Tarde’s landmark research and empirical analysis drew upon collective behavior, mass communications, and civic opinion as elements to be explained within the context of broader social patterns. Unlike the mass society theorists that followed in his wake, Tarde integrated his discussions of societal change at the macrosocietal and individual levels, anticipating later twentieth-century thinkers who fused the studies of mass communications and public opinion research.
Terry N. Clark’s introduction, considered the premier guide to Tarde’s opus, accompanies this important work, reprinted here for the first time in forty years.
Gabriel Tarde (1843–1904) was one of the founding fathers of sociology.
Terry N. Clark is professor of sociology at the University of Chicago and the editor, coeditor, and coauthor of numerous books.
Morris Janowitz (1919 - 1988) was an American sociologist and professor who made major contributions to sociological theory, the study of prejudice, urban issues, and patriotism.

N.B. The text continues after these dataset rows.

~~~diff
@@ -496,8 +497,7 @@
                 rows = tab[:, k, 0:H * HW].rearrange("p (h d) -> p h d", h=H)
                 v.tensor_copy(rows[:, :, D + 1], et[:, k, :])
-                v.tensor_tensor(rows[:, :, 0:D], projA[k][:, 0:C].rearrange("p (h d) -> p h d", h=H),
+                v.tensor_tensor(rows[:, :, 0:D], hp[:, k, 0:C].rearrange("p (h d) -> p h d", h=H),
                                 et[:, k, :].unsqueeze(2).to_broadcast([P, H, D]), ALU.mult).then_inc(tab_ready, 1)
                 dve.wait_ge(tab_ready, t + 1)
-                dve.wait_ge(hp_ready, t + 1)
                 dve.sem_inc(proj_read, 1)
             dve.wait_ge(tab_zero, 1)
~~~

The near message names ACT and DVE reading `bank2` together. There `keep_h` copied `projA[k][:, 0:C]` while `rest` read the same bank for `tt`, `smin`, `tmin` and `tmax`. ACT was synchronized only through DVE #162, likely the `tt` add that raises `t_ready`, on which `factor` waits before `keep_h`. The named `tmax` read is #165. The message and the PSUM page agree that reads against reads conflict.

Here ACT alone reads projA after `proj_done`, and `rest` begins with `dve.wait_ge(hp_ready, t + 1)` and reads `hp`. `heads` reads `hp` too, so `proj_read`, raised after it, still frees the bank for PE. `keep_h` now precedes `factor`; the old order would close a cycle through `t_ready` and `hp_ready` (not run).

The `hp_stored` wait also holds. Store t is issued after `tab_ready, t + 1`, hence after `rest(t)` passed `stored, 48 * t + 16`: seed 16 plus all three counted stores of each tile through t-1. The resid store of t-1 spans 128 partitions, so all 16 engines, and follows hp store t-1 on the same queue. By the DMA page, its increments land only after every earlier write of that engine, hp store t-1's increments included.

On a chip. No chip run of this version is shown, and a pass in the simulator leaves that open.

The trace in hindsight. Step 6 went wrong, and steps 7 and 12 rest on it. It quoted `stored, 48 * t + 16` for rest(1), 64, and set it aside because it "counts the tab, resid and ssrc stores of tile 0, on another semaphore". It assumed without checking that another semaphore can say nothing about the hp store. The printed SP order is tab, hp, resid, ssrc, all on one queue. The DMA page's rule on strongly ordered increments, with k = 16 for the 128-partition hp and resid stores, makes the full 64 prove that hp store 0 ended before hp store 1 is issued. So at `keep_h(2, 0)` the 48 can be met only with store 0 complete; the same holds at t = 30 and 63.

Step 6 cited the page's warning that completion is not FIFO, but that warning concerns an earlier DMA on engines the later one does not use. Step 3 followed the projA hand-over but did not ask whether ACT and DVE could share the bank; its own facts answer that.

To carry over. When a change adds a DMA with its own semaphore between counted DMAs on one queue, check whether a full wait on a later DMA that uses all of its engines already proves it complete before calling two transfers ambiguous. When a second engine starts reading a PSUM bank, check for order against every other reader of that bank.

He was one of the founders of military sociology and made major contributions, along with Samuel Huntington, to the establishment of contemporary civil-military relations. He was a professor of sociology at the University of Michigan and the University of Chicago and held a five-year chairmanship of the Sociology Department at University of Chicago where he was the Lawrence A. Kimpton Distinguished Service Professor.